So, I am struggling to maintain my claim that I am still, in fact, a “writer.” I journalled as a pre-teen and a teen. I took creative writing. I wrote essays using large and splendiferous thesuarus-worthy words. I was trained as a journalist…that’s a “writer,” right? Then I wrote for some newspapers. I wrote (and still sometimes write) for the magazine I edit now. And this organization keeps sending me to SFU courses: creative magazine writing, direct marketing copywriting, and the Write!Canada conference. I am even a “professional” member of the Word Guild. But since people keep asking me to edit, I have less and less creative hankering to be the one to put the words on the paper, rather than the one rearranging the words someone else put on the paper.
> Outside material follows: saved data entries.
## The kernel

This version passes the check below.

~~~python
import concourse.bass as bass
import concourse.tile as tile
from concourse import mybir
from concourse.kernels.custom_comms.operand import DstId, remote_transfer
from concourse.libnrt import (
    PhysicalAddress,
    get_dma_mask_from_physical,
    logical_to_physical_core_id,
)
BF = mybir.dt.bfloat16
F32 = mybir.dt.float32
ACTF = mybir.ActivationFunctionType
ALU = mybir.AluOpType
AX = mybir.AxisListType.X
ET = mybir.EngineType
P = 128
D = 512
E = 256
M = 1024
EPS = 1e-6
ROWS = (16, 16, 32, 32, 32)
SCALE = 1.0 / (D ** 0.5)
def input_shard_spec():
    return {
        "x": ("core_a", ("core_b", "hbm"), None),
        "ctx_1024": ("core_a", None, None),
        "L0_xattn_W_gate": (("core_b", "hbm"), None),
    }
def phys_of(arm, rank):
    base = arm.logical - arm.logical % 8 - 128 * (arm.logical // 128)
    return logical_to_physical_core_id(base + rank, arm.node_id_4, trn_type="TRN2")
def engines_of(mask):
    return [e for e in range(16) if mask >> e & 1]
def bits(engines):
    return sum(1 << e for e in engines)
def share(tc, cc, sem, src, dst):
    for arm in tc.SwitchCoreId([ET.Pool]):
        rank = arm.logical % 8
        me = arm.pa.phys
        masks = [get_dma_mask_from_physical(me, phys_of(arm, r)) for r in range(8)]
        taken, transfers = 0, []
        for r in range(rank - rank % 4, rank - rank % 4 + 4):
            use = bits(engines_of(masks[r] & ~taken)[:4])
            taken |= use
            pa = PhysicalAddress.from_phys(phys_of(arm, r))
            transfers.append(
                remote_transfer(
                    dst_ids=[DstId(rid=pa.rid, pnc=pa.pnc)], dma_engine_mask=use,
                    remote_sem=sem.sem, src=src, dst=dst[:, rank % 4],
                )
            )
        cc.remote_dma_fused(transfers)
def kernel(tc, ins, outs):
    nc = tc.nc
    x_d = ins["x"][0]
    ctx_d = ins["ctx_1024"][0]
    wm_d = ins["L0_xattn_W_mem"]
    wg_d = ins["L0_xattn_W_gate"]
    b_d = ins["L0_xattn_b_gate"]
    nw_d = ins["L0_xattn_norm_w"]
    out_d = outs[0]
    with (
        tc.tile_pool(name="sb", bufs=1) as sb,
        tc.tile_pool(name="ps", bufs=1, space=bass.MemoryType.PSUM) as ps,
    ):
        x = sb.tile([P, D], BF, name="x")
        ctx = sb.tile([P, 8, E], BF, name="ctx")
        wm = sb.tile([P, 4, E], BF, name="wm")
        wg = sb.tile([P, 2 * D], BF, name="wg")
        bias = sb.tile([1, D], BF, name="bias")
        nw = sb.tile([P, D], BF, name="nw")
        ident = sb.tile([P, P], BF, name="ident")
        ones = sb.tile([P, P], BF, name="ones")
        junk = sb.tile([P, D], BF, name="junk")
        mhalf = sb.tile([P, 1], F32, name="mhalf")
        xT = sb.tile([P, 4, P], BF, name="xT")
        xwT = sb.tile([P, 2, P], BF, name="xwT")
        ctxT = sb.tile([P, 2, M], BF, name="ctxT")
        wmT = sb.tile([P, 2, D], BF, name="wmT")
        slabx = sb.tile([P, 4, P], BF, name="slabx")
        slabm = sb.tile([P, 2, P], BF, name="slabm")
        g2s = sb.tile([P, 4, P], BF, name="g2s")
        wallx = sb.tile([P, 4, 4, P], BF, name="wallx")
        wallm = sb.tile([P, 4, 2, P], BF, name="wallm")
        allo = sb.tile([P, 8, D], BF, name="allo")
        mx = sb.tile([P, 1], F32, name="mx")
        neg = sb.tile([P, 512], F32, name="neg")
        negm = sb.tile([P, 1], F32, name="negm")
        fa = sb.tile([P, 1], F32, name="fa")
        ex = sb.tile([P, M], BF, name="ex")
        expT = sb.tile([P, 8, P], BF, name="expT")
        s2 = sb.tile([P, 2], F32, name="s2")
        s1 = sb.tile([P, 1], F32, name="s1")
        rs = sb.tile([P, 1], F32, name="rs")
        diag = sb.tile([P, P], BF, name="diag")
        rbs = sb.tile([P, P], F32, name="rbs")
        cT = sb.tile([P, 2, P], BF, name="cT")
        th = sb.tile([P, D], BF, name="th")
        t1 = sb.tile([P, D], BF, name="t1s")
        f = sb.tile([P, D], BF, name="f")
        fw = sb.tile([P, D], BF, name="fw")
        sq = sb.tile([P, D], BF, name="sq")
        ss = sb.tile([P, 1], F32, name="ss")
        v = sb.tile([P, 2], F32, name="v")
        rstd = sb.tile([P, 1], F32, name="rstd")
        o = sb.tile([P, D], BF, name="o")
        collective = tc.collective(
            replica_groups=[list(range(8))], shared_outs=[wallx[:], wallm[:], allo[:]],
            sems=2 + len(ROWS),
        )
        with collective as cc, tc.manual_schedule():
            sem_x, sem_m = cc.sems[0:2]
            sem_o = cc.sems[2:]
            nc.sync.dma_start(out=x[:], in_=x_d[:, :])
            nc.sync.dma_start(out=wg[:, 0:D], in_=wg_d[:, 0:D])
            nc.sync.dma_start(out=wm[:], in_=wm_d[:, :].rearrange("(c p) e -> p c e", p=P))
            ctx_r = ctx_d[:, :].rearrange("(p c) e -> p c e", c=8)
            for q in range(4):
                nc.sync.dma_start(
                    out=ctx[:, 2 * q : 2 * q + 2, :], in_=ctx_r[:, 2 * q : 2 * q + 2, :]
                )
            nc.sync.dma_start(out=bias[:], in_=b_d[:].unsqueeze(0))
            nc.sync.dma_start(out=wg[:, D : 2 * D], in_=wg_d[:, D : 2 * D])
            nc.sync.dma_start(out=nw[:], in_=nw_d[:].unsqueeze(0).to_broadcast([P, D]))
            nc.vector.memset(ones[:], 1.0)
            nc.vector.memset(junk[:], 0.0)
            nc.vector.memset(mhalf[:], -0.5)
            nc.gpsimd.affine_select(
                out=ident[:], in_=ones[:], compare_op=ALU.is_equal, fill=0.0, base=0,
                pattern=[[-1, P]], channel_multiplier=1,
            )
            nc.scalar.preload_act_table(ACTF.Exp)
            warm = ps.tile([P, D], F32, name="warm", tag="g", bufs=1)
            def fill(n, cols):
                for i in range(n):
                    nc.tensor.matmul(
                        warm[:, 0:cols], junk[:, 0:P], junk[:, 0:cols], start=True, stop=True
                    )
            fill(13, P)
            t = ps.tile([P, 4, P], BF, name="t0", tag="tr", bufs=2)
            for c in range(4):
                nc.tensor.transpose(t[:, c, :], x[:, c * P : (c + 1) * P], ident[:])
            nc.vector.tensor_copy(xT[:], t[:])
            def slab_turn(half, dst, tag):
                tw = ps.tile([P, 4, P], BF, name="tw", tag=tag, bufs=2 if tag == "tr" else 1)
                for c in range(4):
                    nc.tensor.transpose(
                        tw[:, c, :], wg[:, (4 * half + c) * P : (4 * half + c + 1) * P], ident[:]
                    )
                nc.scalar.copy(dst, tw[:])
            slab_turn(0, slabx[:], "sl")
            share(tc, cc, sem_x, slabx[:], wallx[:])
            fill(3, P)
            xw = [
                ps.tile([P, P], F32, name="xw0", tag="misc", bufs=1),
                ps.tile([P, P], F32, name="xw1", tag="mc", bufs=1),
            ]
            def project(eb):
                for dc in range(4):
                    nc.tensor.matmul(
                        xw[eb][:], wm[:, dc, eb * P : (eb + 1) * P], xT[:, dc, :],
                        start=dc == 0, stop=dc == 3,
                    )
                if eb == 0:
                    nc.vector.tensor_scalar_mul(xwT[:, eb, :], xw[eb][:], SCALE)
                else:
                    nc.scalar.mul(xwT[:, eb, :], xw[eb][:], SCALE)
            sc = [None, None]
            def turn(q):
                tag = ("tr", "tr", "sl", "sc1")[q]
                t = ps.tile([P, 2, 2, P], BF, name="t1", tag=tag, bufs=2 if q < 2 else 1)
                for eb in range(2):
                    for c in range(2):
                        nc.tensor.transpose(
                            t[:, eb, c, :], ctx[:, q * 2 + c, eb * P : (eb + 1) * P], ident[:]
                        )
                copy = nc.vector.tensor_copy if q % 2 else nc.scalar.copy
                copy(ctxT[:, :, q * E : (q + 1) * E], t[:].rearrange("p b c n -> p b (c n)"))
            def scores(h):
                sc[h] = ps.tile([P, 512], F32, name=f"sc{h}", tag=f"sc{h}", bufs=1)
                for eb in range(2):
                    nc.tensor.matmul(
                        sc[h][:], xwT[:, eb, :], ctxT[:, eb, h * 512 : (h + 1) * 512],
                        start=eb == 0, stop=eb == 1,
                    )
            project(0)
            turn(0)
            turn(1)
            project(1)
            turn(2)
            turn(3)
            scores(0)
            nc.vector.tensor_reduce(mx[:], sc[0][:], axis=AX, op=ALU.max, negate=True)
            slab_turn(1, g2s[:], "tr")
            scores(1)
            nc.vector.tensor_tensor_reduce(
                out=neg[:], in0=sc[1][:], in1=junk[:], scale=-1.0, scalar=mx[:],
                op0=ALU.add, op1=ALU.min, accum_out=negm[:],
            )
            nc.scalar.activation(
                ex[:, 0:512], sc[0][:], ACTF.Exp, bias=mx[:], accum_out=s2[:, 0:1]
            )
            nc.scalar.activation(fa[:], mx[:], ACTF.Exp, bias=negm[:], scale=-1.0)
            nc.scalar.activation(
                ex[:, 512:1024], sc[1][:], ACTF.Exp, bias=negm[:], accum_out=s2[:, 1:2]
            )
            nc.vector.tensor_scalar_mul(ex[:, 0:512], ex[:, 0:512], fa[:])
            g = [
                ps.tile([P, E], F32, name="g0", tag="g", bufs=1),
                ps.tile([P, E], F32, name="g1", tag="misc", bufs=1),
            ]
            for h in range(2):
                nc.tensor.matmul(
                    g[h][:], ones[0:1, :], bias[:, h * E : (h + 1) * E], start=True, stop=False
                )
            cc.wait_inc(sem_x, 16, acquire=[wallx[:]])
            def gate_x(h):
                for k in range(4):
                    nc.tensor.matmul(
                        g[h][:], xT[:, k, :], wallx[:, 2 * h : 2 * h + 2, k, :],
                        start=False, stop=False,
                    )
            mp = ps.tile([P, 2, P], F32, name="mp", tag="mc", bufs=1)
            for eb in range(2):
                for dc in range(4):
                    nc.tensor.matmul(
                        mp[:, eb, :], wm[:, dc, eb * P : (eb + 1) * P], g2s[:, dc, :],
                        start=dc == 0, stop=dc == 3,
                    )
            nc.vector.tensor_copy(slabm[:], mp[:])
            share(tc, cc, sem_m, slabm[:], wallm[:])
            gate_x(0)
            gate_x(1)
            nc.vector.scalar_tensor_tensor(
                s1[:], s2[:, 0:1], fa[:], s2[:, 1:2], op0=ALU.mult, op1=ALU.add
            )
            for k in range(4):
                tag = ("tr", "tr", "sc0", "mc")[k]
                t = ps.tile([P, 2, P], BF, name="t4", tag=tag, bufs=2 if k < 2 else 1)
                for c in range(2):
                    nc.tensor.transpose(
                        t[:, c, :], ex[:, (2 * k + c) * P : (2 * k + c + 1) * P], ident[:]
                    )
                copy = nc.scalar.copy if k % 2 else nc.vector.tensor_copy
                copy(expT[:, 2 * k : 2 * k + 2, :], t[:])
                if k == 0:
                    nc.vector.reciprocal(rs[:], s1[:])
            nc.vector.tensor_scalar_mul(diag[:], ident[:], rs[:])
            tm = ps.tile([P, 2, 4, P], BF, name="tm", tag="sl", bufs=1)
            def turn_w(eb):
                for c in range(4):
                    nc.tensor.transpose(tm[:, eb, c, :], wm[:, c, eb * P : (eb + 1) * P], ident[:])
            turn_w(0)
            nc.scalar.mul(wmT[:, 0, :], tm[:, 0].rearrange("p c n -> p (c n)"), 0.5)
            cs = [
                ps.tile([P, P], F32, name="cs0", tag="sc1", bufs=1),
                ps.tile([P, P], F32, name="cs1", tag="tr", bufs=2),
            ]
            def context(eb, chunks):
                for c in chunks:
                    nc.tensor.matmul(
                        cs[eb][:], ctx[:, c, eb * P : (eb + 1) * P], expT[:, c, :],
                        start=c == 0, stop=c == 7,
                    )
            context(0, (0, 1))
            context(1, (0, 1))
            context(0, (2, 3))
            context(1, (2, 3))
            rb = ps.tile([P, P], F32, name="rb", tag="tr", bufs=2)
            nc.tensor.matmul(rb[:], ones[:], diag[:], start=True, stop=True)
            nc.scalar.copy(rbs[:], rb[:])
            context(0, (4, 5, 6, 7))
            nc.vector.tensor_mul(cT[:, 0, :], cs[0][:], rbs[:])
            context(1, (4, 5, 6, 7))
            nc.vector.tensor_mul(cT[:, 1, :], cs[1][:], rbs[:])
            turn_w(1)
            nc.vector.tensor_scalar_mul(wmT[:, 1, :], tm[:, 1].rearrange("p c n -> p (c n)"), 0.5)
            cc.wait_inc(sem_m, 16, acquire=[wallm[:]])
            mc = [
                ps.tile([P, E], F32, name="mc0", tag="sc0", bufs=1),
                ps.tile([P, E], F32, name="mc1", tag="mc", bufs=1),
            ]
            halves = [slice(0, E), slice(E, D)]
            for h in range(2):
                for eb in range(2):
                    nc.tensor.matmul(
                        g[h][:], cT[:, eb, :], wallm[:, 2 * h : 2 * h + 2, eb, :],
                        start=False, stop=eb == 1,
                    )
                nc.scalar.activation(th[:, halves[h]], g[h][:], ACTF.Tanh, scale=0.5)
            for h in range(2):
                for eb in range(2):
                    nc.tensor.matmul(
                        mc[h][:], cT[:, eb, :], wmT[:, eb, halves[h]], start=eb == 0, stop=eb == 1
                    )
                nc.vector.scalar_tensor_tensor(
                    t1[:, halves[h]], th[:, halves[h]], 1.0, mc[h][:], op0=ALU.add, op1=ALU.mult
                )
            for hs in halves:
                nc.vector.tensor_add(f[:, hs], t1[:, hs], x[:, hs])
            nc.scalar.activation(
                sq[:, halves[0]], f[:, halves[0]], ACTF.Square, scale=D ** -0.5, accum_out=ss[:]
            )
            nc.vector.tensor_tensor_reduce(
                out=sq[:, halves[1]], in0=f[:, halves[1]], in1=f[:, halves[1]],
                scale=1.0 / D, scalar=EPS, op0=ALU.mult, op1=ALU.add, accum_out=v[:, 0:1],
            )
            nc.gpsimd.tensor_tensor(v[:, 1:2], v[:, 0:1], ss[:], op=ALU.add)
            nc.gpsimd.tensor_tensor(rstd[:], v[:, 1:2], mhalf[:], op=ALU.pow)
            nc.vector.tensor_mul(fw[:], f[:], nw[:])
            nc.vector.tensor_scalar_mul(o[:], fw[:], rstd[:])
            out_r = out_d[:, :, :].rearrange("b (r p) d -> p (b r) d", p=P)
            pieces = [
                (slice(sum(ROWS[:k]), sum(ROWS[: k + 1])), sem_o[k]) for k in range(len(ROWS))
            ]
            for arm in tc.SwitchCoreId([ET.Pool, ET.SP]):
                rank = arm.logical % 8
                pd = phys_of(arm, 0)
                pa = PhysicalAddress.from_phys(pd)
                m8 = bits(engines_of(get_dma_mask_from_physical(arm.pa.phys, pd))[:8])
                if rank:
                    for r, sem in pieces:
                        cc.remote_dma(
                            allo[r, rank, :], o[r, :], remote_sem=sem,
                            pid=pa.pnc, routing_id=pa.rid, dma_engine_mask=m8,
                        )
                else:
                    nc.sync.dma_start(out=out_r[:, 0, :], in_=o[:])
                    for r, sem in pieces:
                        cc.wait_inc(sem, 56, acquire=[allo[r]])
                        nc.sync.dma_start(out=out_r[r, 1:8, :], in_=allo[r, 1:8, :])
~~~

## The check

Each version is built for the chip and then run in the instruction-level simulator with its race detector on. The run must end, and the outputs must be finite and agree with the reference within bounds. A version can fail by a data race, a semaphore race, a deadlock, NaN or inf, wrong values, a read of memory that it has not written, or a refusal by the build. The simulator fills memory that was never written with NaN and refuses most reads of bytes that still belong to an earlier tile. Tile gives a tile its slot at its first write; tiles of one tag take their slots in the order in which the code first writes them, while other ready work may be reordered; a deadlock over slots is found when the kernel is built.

I guess I should just stick to what I’m good at (which, I figure, is what people keep asking me to do: edit), but it feels funny to be trusted to edit other people’s work without them really knowing any of the material I used to “output” on a regular basis. Then again, it could be that my writing is actually so atrocious and nonsensical that my peers and bosses wouldn’t let me touch a blank piece of paper with a 10-foot pole. Hmmmm…..
However, other than journalling, I was never a “writer” by passion anyway. I only write when people ask me to . . . and even then, only when they offer me money to do it. You see, I am a “service provider,” a term I learned at work last year. I produce copy and ideas only when the aforementioned factors are present. I am not freelancer material as of yet (I still don’t understand how they live on such an unreliable income, especially with families . . . and no benefits!). I think it’s a trust issue. Working from home at my own pace would be ideal . . . but I don’t think I am trusting Christ enough to provide what I need. Clearly, I have control issues. I am also a realist (which is an optimistic definition of “pessimist,” really). Until I see income, I’m not counting on it.
Anyway, all that said, I am attempting to massage my writing muscles and have dug up this book I bought last year. Let’s see how many I do before I forget about it again. The author even gives basic rules for using this workbook. Why can’t everything have basic rules? Then I can decide whether I want to break them . . . or if I could even abide by them at all.
Basic Rules to Keep in Mind While You Are Writing (or to rebel against if that’s more to your liking).
Keep Writing: Don’t stop. If you hit a block, write the last word over and over until something new starts flowing from your pen. Usually it’s the word “and”. Write “and and and and and and and and” and soon you will be writing “and I am sick of writing the word and. I am also sick of … ” and you’re off and writing again!
Don’t Edit: Editing is left-brained work, and these exercises are right-brained fun. So don’t go back and cross out or change words. Keep moving forward. And don’t worry about spelling or grammar. There’s plenty of time for that later. Just make sure you can read it!
Let Yourself Go: Don’t worry about the end result. Give yourself permission to write junk. Don’t hold back. Don’t filter. Go on an adventure.
Be Specific: Use all your senses to describe things. Use your sense of smell to describe a cab, your sense of taste to describe a computer. The best way for readers to recall what you’ve written is to be specific: Not “toy”, but “plastic Batman figure missing an arm”.
Don’t Negate Your Work: Be proud of what you write. Know that the only rule is to fill the page, usually in 10 minutes … and you will have accomplished that!
Have Fun: Or maybe it’s time to get a new hobby!